Task to carry out - After finding the line with "1. The hunks" in the data below, set down exactly each line through the one with "no Block, and", inclusive, and stop there.

Task material -
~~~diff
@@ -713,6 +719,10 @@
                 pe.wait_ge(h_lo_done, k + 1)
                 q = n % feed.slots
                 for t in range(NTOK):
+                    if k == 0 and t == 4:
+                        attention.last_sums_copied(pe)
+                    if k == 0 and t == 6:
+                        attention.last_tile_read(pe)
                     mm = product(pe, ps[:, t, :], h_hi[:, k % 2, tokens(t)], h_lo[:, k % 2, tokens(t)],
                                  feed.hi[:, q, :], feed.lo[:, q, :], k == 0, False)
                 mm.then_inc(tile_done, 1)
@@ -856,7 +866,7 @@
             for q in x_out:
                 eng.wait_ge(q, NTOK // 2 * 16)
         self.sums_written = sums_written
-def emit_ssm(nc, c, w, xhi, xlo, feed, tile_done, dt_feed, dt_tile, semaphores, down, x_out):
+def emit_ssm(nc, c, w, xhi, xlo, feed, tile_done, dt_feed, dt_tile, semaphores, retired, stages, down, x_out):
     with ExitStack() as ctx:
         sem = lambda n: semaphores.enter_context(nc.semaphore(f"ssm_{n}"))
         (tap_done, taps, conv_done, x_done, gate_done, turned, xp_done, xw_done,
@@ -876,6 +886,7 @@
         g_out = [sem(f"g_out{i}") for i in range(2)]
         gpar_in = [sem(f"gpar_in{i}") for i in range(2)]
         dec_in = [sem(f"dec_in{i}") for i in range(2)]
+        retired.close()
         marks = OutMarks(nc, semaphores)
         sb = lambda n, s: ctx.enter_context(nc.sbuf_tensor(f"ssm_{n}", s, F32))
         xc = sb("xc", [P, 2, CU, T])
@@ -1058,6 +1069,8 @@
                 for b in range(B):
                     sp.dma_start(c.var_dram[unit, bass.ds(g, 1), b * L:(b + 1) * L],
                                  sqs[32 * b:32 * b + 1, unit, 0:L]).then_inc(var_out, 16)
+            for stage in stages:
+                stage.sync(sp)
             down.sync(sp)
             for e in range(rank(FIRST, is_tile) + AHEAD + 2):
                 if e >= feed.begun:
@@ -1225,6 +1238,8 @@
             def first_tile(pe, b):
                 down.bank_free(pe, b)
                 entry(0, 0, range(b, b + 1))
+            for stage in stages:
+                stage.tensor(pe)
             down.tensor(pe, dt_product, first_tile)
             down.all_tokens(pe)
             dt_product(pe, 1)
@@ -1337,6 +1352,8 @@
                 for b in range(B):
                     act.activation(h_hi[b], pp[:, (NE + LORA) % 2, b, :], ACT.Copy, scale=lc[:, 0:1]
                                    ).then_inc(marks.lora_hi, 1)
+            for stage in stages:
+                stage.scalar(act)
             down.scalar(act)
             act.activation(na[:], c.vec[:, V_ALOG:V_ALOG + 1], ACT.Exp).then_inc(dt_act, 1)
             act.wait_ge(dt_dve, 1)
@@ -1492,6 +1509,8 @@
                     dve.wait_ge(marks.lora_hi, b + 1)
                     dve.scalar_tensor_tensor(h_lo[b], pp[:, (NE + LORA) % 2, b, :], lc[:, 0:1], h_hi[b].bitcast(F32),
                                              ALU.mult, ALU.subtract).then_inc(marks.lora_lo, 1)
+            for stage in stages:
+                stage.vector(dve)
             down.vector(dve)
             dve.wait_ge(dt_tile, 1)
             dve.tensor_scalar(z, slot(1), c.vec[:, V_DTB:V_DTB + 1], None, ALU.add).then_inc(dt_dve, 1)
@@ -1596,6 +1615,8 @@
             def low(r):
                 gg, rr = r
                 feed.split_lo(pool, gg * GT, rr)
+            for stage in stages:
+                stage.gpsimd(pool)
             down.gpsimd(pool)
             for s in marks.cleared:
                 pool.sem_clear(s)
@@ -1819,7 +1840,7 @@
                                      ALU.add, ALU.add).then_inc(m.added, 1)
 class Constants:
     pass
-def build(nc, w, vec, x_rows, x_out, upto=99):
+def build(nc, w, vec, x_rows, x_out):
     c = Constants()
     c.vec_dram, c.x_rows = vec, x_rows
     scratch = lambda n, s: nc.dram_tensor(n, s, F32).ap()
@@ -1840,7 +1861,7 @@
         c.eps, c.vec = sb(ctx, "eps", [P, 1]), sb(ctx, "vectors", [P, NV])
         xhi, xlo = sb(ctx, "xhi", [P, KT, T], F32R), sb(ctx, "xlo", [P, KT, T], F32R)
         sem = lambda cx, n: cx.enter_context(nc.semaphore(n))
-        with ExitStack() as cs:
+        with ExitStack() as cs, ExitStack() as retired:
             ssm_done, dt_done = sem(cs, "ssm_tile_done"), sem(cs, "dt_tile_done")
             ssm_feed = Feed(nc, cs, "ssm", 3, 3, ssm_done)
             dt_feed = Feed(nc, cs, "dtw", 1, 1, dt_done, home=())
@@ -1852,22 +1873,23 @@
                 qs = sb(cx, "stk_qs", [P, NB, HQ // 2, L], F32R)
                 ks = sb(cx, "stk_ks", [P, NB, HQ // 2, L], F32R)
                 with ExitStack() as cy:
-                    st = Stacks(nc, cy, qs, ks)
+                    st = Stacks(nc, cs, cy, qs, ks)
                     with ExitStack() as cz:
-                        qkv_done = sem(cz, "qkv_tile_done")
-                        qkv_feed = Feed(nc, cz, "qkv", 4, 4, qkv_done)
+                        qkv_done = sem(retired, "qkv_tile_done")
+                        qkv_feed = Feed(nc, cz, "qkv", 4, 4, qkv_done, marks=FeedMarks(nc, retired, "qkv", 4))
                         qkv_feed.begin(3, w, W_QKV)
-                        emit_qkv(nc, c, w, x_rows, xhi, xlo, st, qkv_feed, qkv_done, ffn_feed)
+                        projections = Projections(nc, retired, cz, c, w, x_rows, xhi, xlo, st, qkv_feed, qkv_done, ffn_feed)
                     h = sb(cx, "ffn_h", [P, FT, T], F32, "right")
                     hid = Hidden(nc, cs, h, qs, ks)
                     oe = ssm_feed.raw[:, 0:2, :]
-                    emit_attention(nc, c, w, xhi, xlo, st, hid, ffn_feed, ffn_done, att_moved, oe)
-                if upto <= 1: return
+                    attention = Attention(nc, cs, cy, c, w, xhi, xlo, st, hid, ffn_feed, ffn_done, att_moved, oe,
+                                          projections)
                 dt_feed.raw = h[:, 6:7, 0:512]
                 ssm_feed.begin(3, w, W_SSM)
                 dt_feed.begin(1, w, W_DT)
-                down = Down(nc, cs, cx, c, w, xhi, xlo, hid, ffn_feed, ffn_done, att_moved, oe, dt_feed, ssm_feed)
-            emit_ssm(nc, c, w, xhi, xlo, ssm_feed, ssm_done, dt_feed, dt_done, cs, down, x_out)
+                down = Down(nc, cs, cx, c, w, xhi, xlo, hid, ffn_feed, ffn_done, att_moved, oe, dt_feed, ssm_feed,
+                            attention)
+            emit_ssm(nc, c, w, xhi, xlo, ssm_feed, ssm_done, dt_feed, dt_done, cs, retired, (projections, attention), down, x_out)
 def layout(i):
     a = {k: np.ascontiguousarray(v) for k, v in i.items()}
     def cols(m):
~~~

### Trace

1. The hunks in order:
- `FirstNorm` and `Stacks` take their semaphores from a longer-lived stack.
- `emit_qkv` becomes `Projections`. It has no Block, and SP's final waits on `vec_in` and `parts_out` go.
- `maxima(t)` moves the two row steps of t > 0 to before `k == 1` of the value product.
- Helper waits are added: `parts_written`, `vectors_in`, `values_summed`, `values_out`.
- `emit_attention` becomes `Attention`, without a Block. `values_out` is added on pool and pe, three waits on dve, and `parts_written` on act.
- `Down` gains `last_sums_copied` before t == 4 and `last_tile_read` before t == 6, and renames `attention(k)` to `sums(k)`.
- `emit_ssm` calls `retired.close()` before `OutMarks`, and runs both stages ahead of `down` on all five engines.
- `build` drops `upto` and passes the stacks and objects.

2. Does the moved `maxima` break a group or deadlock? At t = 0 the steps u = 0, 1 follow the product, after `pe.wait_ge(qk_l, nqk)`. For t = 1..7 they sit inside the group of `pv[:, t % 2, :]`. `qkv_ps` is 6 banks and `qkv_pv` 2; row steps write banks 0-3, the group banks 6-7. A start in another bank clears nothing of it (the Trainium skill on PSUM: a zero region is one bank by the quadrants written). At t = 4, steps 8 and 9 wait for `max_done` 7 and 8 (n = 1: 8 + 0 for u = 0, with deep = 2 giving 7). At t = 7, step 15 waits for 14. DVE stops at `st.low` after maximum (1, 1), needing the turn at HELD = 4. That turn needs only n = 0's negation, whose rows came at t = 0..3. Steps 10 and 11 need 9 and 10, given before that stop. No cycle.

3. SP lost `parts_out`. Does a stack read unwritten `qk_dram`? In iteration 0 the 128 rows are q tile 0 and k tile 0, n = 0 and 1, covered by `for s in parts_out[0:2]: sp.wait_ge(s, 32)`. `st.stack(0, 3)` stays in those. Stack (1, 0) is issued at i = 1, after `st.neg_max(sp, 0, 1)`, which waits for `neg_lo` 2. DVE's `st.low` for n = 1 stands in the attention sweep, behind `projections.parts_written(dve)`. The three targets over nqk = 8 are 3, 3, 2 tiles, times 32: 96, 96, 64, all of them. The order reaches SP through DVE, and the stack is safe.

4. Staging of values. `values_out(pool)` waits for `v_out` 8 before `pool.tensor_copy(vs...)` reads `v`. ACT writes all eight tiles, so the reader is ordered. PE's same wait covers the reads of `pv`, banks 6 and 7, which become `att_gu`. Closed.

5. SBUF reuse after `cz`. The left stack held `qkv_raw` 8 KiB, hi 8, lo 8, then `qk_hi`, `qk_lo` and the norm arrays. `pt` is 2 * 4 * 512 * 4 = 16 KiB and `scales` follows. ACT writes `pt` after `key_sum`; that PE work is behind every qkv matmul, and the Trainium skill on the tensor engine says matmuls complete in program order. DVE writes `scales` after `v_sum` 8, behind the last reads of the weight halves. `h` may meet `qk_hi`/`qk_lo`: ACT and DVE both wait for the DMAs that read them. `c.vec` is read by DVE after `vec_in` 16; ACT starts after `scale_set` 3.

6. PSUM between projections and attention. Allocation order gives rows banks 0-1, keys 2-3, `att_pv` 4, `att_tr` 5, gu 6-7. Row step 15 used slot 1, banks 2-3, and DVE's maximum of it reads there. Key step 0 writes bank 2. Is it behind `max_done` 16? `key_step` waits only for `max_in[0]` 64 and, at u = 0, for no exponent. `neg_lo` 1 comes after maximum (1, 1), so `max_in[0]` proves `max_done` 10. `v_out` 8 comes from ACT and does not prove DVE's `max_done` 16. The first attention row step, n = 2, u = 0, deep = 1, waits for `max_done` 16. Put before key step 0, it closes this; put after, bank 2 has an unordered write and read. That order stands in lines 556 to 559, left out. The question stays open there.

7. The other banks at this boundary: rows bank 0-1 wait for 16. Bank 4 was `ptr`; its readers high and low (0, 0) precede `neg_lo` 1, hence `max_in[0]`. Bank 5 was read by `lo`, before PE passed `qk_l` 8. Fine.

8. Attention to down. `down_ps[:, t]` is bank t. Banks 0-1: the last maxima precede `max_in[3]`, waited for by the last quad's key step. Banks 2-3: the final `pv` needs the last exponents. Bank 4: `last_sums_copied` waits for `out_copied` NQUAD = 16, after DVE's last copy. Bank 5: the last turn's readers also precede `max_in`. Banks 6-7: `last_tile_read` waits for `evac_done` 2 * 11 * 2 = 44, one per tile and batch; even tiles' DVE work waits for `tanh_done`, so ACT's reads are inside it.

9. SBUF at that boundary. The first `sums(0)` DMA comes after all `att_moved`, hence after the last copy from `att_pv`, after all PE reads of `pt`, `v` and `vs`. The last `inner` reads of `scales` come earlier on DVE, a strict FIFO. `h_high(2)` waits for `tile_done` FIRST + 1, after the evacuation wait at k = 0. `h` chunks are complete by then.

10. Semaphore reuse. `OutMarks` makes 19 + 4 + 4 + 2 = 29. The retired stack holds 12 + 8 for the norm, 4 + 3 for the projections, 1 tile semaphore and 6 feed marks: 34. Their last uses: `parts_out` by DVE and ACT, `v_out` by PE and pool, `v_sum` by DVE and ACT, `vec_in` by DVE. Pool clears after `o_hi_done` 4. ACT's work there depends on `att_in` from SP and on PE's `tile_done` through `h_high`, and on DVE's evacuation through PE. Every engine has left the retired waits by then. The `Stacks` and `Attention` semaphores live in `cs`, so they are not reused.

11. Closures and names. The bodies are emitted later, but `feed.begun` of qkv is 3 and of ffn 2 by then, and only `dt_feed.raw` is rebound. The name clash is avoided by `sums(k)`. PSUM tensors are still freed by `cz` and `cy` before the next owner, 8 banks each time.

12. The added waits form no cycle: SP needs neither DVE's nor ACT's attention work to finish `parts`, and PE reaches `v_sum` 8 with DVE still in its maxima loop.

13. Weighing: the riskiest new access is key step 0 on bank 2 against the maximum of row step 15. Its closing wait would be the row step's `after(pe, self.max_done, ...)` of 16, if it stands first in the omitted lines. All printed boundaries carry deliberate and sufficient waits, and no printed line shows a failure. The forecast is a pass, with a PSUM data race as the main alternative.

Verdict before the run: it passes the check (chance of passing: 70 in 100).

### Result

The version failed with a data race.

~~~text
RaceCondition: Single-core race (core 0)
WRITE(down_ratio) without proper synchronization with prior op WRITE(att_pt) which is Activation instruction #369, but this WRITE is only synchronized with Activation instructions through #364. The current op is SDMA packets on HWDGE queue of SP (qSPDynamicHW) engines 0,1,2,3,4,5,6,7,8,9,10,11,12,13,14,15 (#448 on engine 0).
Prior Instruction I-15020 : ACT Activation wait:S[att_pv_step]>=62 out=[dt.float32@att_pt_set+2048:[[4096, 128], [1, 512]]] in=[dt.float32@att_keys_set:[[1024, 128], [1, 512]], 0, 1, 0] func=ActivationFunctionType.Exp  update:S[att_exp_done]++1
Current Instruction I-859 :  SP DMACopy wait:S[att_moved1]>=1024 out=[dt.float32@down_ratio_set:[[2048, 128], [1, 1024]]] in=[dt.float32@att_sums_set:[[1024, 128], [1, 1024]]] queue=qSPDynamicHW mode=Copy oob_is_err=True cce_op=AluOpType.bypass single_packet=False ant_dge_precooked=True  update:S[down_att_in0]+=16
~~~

Answer box -
1. The hunks in order:
- `FirstNorm` and `Stacks` take their semaphores from a longer-lived stack.
- `emit_qkv` becomes `Projections`. It has no Block, and SP's final waits on `vec_in` and `parts_out` go.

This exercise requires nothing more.